Sunday night rolled around and I repeated the test… but received no DX again.
In a last ditch effort, recalling the Ham Challenge instructions, “You can use a WebSDR!”, that’s what I resorted to in the end. Around 0630z Monday morning, I “borrowed” a nearby KiwiSDR belonging to G8JNJ (thank you!) and finally received W1TKO @ -25dB, W3USR @ -25dB and NI5F @ -18dB.
I’m calling this challenge a success on a technicality, but it’s not one I feel good about. Still, it’s the first time I have tried “operating” on either of the lower bands, so it’s been a learning experience for sure.
Week 4 (20-26 Jan): Research the history of your callsign
This is one of the easier challenges, and unfortunately my callsign has no obvious history.
MØ calls have been issued to Full (and the older Class A) licencees since 1996, giving only a 20-year period over which the call could previously have been issued.
I do wonder if the call had a previous owner before me, because MØTRT was “suspiciously” available. When picking my new callsign, I took a list of assigned ones published by Ofcom, and subtracted them from the list of all possibilities to produce a list of what was available.
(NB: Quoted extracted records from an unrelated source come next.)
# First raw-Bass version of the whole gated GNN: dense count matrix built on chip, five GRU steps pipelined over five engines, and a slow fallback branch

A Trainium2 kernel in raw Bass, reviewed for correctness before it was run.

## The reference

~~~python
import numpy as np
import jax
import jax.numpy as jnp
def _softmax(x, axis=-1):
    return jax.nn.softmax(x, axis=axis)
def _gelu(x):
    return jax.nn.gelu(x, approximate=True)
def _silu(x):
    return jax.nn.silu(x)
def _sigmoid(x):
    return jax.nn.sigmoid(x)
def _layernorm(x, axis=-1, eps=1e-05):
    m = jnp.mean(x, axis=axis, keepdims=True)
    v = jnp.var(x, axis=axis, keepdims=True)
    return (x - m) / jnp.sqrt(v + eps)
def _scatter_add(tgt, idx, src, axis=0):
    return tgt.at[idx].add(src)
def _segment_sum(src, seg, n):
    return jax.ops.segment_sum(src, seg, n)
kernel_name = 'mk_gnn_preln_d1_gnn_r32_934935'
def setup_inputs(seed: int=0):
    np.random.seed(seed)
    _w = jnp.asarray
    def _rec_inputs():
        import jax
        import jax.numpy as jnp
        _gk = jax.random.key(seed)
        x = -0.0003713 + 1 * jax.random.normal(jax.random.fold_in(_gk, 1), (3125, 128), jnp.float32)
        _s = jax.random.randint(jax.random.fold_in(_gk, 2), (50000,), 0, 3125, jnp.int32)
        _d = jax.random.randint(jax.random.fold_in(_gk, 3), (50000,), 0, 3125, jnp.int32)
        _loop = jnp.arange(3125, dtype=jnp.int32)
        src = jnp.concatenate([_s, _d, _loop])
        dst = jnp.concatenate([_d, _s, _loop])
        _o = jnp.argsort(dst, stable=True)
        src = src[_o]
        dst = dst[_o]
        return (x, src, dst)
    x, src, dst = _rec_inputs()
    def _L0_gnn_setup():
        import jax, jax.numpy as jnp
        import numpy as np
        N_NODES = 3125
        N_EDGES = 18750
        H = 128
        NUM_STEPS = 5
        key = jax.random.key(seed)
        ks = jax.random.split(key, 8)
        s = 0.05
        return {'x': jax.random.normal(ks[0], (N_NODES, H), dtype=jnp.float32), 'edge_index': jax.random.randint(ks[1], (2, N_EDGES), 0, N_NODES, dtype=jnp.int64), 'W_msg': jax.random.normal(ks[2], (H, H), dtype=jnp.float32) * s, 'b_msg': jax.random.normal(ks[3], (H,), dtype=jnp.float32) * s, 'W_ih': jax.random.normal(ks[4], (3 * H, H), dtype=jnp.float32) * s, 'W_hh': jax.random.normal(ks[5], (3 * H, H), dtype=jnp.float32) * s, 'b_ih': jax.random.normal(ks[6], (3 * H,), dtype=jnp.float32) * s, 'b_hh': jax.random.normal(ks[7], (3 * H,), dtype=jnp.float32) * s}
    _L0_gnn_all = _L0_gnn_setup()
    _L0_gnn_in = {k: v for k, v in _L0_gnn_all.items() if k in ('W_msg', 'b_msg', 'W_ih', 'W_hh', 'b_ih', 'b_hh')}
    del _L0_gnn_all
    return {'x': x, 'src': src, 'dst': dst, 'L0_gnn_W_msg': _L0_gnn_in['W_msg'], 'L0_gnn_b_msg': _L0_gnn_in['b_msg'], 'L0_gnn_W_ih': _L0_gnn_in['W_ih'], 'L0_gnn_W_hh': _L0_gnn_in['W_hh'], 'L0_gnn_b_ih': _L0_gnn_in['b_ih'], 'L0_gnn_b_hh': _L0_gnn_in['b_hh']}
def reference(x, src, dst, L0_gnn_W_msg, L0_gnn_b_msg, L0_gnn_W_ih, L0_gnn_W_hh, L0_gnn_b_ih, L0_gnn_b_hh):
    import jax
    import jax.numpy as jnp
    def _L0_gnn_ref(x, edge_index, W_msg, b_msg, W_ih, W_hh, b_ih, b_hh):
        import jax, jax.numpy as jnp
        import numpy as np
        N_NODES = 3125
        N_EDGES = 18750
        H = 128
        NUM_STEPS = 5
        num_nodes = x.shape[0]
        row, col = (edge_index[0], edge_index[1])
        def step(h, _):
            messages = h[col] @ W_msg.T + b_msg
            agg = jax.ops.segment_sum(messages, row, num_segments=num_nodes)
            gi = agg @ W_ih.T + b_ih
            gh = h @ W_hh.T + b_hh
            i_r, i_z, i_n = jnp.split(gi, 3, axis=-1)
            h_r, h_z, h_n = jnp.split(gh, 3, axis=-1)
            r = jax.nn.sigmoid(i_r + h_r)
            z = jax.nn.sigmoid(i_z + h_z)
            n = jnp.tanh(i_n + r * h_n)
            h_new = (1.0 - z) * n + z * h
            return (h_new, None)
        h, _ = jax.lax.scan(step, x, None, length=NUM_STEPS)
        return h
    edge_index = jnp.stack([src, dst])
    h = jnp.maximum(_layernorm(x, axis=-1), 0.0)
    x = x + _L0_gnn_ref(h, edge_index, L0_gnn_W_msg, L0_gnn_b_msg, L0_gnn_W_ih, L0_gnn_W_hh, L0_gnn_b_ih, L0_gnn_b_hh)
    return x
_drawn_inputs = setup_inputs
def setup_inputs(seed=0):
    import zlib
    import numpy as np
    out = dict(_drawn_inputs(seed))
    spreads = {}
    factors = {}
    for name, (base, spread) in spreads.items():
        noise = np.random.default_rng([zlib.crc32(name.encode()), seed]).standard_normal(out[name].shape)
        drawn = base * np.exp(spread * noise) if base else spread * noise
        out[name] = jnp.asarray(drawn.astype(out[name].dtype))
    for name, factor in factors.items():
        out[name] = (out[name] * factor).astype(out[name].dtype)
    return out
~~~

This showed that the vast majority of calls were taken until those whose three letters started with X, so the block was almost fully assigned, and new “automatic” assignments would be of the form MØX??. But MØTRT was an outlier, still available even though automatic assignments would have passed it several years ago. It sounded good out loud and in Morse code, so I grabbed it.
But that’s my only clue that MØTRT may have had a previous owner. Perhaps their licence expired or they applied for a new vanity callsign in the mean time, freeing up their old call. A web search for MØTRT only provides results related to me, so if a previous holder of the call was active, they don’t appear to have made an impact online.
Ofcom have previously said in response to Freedom of Information requests that they don’t keep historical data for the list of assigned callsigns, only the latest, and information about recent previous holders would presumably be covered by GDPR anyway. With any previous holder being recent enough that I won’t find them in historic callbooks, I don’t believe there’s much more I can do to find out if there was a previous MØTRT out there somewhere.
The last part of the Ham Challenge prompt for this week was “In how far does your callsign indicate your geographical location?”. A UK M or G callsign without a regional locator as the next letter would previously have indicated England. However, as of last year the rules about regional locators were changed to make them optional, so while most hams from other countries in the UK still use them, in theory MØTRT could now be anywhere in the UK.
That’s it for this round-up, see you at the end of February for weeks 5 to 8!